I suppose it's only defined for square matrices. And indeed, through power 
series, about any analytic function can be defined on square matrices (for 
which the power series converges, of course).

But that's besides the point (of my problem), point is that Ruby as it is 
now precludes these kinds of things by doing the comparison before the 
coercion in some cases. This means that if I wanted to add matrix 
exponentials to Ruby, I'd need to redefine Integer#** instead of hooking 
into Ruby's coercion framework.

OTOH, coercion is indeed not always an option.

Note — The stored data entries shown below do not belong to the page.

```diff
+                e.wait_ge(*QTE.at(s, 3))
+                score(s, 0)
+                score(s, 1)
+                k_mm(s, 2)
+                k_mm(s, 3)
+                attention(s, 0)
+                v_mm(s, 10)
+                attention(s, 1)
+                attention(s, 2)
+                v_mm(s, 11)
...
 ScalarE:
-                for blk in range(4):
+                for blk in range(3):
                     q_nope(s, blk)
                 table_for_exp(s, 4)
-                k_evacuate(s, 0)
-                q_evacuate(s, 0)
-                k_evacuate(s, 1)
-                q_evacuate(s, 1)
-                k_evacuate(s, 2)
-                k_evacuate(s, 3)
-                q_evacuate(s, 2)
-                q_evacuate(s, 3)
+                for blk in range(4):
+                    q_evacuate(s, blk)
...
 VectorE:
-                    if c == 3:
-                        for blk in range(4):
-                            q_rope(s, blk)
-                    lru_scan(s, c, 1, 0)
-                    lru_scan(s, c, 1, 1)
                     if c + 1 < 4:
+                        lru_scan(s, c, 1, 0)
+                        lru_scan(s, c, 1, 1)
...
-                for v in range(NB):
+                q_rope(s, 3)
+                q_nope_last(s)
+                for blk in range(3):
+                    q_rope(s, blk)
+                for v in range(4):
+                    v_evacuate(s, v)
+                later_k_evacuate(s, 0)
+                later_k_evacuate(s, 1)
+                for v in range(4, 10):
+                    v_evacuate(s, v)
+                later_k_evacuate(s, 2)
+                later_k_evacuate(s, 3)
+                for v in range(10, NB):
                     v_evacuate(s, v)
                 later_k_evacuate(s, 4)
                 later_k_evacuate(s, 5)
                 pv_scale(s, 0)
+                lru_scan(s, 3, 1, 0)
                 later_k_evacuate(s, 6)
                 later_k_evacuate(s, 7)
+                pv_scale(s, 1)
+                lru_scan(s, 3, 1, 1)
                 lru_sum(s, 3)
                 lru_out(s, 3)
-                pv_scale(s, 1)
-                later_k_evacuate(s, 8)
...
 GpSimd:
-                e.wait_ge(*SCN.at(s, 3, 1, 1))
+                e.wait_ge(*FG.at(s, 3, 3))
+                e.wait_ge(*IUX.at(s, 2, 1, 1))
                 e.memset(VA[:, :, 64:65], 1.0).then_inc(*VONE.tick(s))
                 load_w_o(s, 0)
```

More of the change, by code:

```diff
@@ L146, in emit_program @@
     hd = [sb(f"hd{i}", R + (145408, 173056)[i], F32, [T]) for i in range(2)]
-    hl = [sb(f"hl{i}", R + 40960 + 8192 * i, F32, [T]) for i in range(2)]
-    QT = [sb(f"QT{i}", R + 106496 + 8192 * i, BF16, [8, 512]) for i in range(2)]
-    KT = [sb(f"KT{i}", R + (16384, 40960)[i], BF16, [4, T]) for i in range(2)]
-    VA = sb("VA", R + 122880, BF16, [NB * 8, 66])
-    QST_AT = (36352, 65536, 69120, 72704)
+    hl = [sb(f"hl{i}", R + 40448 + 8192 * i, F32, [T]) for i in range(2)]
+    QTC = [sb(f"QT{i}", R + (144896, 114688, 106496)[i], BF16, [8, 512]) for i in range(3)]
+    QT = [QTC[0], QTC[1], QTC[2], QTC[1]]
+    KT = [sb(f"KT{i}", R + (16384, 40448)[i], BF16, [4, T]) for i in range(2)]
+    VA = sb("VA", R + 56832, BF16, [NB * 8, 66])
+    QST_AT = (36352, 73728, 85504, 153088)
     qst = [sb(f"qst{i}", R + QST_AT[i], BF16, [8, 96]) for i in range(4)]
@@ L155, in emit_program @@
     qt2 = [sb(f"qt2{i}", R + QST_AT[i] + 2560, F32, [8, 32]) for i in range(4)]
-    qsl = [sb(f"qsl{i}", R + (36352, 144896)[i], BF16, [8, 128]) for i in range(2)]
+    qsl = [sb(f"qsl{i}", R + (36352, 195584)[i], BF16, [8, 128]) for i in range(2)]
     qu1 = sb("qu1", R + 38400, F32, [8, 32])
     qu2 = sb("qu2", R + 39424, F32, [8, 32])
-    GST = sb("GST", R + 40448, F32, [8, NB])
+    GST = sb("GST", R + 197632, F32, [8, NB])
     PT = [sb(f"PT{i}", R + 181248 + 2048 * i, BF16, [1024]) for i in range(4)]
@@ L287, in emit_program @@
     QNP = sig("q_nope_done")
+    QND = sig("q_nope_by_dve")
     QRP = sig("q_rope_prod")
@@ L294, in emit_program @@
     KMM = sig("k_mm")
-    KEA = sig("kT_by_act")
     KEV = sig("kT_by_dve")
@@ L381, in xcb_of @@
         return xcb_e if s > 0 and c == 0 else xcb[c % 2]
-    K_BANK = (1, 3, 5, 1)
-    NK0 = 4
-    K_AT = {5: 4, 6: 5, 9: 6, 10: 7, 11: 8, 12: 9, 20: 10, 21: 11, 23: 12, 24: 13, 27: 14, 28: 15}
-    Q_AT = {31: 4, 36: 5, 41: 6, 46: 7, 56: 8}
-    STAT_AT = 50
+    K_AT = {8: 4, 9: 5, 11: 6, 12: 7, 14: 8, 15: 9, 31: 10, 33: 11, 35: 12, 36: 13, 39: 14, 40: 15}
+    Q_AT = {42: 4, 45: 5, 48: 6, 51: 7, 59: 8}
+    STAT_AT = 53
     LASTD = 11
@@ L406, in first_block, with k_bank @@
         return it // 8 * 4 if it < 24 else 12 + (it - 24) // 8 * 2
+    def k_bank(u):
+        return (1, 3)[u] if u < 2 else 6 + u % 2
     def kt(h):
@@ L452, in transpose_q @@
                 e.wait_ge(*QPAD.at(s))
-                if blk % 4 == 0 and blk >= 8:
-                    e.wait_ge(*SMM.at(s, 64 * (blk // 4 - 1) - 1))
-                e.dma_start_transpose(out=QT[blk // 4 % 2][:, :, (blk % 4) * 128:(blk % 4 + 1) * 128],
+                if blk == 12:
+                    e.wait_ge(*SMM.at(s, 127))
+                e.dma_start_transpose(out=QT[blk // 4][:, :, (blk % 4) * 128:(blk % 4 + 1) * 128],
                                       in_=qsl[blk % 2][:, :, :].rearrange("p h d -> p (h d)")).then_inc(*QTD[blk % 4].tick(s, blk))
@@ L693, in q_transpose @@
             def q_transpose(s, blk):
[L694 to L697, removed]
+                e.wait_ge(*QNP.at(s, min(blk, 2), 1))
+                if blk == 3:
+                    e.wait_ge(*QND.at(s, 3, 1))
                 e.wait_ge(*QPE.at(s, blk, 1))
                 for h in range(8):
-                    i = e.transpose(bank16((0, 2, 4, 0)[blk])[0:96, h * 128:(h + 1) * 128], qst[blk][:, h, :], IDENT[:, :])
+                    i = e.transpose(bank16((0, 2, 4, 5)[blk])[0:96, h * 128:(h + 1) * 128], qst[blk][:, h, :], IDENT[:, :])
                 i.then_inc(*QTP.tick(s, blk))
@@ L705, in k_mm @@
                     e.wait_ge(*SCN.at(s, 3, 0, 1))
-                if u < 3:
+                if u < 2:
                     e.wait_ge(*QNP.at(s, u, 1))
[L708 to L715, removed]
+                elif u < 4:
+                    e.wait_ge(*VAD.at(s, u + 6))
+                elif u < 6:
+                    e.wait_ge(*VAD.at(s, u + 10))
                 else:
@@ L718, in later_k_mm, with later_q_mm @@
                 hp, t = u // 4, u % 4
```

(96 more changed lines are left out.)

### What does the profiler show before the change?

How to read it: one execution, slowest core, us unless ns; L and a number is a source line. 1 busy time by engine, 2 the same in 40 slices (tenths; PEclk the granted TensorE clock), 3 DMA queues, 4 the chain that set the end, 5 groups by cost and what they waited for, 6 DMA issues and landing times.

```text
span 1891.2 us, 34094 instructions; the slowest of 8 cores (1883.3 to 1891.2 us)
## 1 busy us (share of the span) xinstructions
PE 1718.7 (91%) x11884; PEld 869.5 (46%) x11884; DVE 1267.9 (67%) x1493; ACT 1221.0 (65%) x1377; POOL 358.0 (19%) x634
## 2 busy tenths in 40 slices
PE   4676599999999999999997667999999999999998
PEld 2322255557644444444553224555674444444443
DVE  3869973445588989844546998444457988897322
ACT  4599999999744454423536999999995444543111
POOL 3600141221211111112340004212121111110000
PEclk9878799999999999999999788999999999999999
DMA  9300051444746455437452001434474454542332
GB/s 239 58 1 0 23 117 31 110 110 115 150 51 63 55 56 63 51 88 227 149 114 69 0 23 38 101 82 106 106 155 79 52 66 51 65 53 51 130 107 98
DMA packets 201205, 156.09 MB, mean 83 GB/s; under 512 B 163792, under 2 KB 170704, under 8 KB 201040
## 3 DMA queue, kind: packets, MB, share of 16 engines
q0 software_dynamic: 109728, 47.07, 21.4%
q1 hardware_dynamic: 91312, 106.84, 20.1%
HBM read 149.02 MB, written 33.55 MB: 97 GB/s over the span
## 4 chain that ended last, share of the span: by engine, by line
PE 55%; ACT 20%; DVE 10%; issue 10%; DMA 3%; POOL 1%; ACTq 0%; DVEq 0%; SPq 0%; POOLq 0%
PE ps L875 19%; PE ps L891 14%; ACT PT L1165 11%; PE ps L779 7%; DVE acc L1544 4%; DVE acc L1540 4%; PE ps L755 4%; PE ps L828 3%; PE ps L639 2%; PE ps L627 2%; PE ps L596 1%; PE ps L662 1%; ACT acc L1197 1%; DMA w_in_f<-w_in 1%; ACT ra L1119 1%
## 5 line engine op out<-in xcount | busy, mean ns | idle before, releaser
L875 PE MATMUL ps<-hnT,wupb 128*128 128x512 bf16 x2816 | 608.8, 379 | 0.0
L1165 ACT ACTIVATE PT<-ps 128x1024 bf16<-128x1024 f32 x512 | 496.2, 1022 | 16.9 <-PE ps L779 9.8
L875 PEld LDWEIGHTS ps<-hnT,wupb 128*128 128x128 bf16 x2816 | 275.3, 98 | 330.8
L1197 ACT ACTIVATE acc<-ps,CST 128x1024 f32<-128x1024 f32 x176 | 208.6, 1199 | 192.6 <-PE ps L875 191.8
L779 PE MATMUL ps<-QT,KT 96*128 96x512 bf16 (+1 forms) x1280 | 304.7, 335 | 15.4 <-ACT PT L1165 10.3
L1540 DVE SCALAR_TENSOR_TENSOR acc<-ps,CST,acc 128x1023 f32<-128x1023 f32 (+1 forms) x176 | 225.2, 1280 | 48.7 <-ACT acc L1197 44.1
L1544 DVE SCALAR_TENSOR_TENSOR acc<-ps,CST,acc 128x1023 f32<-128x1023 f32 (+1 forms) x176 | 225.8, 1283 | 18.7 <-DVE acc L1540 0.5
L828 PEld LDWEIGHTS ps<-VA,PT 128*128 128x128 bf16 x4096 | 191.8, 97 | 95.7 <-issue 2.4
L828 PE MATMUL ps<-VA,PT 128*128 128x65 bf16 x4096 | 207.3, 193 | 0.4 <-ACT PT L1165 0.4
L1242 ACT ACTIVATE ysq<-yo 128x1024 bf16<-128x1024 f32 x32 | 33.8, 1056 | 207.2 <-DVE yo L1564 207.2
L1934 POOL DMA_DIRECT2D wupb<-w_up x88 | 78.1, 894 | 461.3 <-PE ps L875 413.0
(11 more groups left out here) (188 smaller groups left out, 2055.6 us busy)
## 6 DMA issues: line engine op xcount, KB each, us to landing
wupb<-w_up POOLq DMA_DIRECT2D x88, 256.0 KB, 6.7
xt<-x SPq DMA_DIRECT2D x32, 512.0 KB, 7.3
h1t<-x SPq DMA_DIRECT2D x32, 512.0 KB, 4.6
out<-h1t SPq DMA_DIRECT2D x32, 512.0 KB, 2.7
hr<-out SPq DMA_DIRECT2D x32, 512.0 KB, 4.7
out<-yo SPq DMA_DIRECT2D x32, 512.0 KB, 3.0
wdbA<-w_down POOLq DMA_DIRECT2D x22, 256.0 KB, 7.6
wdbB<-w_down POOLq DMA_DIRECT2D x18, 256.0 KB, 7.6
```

Say I just wanted to define 
someInteger**someMatrix, then I've got only one option in Ruby's coercion 
framework, namely to coerce the integer to a matrix. And although it is 
possible to define someMatrix**someOtherMatrix, I may not want to go 
through all that trouble, even when someMatrix is just a 1x1 matrix in 
this case because it is overhead to build the matrix for nothing.

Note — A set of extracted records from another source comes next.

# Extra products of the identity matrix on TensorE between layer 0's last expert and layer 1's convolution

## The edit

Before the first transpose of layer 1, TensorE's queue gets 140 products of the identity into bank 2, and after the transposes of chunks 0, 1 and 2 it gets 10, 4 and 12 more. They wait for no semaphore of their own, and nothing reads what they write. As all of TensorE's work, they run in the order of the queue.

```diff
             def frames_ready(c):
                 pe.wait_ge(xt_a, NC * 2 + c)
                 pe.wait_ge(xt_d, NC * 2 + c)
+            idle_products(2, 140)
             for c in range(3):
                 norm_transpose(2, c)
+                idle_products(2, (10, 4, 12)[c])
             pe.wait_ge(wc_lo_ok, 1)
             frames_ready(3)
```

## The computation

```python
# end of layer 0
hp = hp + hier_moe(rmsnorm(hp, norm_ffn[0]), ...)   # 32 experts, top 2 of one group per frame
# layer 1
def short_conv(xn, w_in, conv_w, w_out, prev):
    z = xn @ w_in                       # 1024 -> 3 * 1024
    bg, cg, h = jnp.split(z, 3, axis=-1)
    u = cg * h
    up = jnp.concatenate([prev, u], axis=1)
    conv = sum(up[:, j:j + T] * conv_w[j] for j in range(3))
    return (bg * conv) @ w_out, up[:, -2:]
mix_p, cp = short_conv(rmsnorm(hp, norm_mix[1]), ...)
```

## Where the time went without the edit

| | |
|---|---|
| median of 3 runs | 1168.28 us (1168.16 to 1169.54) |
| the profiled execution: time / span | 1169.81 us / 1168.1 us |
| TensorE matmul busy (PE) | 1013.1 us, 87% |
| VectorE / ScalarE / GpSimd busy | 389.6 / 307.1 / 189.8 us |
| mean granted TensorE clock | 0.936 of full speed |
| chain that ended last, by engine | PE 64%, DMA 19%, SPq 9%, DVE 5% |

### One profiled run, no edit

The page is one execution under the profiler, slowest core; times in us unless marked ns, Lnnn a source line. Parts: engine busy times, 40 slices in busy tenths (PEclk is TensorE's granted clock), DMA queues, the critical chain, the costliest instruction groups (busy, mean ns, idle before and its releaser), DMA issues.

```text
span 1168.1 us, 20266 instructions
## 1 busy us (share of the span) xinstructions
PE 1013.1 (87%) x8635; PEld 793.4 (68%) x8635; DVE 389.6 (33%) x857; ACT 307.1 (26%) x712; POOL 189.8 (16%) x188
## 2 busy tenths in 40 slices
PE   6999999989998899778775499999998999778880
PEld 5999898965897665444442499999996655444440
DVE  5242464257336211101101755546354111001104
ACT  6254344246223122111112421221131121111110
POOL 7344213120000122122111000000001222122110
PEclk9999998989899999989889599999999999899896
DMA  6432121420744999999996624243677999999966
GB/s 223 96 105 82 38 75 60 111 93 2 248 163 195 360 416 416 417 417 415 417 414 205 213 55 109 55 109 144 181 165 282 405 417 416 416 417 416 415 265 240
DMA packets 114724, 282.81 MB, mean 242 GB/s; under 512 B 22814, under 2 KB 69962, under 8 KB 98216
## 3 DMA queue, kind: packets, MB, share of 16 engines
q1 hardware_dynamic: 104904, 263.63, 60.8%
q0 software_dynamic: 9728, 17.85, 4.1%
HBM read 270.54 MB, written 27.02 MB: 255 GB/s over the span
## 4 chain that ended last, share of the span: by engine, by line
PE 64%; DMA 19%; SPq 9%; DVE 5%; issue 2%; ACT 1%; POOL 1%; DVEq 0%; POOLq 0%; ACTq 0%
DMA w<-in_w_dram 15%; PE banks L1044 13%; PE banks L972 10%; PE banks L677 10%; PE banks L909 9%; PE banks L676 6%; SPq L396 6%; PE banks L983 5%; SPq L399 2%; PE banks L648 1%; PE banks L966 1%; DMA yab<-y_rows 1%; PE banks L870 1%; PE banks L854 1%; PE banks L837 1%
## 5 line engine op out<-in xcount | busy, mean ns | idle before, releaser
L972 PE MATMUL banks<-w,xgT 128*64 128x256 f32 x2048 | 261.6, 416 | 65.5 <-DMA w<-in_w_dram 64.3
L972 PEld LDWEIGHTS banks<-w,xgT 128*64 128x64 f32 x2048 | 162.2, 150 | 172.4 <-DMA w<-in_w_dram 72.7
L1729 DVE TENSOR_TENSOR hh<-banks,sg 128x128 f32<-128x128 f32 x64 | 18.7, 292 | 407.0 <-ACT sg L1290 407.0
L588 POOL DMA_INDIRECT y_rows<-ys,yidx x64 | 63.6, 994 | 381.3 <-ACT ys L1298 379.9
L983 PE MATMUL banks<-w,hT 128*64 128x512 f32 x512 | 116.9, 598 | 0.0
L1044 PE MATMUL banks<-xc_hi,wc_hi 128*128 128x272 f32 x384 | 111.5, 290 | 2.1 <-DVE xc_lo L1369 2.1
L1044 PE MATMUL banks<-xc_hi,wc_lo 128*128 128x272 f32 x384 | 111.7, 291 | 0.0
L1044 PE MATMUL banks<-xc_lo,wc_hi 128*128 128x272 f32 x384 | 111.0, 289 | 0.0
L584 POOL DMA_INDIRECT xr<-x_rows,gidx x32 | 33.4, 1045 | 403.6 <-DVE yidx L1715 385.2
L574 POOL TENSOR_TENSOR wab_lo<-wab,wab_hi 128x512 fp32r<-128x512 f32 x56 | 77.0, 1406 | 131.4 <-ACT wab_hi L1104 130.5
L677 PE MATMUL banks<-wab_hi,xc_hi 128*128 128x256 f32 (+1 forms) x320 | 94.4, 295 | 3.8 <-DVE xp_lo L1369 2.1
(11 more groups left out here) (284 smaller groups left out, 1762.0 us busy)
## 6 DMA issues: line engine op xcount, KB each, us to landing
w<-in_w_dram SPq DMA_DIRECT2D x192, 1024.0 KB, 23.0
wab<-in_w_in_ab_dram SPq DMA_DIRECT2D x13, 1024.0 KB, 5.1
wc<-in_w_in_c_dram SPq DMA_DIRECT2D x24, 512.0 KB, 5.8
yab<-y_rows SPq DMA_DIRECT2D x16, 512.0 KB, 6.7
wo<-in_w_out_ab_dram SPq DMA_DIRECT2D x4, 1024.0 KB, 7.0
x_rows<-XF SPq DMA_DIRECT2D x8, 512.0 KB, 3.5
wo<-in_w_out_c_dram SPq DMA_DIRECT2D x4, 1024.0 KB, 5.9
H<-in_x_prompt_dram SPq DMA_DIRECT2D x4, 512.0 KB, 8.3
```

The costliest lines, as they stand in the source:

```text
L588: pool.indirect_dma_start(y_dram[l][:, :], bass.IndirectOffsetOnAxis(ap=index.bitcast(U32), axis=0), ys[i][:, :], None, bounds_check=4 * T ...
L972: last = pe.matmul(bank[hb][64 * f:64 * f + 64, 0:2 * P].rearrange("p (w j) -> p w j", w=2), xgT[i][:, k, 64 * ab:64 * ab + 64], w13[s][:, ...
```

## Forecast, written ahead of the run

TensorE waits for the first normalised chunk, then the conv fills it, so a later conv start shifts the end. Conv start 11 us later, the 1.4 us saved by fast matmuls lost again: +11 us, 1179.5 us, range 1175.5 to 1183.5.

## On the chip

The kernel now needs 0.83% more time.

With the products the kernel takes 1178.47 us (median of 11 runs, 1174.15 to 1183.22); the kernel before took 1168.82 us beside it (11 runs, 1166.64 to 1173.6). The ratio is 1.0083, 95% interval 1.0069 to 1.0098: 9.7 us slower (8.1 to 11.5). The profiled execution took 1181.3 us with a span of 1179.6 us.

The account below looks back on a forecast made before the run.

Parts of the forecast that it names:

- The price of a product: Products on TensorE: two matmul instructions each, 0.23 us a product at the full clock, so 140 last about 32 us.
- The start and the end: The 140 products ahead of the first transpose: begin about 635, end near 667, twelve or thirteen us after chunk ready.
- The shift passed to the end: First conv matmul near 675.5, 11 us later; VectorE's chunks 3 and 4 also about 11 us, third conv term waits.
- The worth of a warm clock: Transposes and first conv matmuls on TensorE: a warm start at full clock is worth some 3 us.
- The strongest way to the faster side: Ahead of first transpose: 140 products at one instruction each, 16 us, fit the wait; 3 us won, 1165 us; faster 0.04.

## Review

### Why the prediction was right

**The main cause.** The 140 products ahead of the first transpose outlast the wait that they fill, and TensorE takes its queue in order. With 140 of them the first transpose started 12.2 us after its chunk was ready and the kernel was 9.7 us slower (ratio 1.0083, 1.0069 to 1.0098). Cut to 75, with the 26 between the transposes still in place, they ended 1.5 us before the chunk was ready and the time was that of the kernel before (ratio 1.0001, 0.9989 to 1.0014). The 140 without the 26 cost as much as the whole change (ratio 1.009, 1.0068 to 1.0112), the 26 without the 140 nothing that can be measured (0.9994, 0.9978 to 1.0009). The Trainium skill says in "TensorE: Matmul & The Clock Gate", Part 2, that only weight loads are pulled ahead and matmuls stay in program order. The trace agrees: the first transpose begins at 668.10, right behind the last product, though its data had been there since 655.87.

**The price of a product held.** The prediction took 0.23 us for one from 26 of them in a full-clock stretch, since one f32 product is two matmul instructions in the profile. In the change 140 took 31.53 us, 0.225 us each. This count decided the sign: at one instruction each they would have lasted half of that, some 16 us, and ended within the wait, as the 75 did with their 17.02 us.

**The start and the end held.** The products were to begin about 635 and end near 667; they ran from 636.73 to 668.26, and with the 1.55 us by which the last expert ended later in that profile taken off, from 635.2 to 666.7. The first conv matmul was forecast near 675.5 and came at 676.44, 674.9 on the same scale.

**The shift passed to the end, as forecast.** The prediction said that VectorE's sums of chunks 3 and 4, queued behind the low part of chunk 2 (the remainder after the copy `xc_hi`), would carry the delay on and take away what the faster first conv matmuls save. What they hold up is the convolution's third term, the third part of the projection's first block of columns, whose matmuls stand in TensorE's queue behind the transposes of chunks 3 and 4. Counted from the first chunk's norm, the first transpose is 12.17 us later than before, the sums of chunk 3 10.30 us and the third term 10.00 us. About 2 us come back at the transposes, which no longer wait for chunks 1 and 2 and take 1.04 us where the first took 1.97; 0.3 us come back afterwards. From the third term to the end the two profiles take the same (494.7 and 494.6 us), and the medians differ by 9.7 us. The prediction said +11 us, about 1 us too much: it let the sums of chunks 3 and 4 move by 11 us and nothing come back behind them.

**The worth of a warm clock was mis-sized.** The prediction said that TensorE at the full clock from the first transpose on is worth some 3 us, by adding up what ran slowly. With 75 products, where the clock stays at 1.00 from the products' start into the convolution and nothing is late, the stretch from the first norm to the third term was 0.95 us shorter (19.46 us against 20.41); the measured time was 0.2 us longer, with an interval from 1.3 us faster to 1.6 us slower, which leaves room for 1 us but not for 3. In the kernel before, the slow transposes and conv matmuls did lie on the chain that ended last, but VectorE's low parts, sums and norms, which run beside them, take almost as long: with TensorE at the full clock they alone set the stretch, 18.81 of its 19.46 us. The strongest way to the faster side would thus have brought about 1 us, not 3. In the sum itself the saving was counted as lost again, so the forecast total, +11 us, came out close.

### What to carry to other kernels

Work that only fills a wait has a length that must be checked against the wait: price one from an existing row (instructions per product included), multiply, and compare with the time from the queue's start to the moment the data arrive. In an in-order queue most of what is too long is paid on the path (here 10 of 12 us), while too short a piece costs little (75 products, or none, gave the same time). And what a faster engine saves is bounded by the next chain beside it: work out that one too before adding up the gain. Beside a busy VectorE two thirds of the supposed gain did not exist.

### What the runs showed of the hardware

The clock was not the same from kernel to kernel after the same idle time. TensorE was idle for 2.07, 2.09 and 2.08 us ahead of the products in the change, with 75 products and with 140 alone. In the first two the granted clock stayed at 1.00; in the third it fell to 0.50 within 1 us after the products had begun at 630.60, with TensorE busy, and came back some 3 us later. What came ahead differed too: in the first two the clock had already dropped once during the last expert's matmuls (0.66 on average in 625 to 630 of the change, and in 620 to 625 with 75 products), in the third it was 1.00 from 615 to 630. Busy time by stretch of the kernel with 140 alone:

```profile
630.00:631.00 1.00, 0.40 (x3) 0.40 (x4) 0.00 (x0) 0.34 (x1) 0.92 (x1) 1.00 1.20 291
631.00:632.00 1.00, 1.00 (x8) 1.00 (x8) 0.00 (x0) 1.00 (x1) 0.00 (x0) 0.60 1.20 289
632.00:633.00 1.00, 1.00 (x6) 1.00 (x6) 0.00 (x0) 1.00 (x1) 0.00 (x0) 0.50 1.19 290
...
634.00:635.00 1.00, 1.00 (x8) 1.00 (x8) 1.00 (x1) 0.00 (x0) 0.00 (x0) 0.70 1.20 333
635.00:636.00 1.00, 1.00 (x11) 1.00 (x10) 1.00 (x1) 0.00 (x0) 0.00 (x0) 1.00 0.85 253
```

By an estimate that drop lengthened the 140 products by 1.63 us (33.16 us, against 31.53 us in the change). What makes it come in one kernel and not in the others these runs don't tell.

> The complex fields (like Q(sqrt(-1)) and C) are not in any way totally
> orderable. If you quotient the field in some way then you may obtain
> something totally orderable or not, but the best you can get with an
> ordinary complex field is a partial order. However Ruby doesn't have a
> Semicomparable interface (the name i wanted to give to partial ordering in
> Ruby), despite the Module class already supporting most of it in an
> implicit way: think about the meaning of "A<B" as "A is subclass of B" aka
> "A objects are a subset of B objects".
> 
> What do you think of this?

C can be totally ordered, for instance lexical order (with i = sqrt(-1)):

   a + b * i <= c + d * i   iff   a < c  or  a = c and b <= d

Is that a useable order? Well, that depends on what you need that order 
for. There are other orders possible though, but Ruby has only support for 
a single order. I wonder how hard it would be to have Ruby support 
multiple orders for the same kind of object. Given that we can use 
different < symbols, it would probably look like this:

   Complex.with_ordering(Complex::LexicalOrder) do
     Complex(1, 1) < Complex(1, 2) #=> true
   end

IMO though, we don't need a separate Semicomparable interface. #<=> 
already returns nil when two objects are not comparable. For instance
1 <=> true gives nil. Currently the comparison methods in Comparable raise 
an error when #<=> returns nil, but this could be changed to have these 
methods return false instead. Or nil, as Module#< does when two classes 
are not comparable, which would make things more consistent.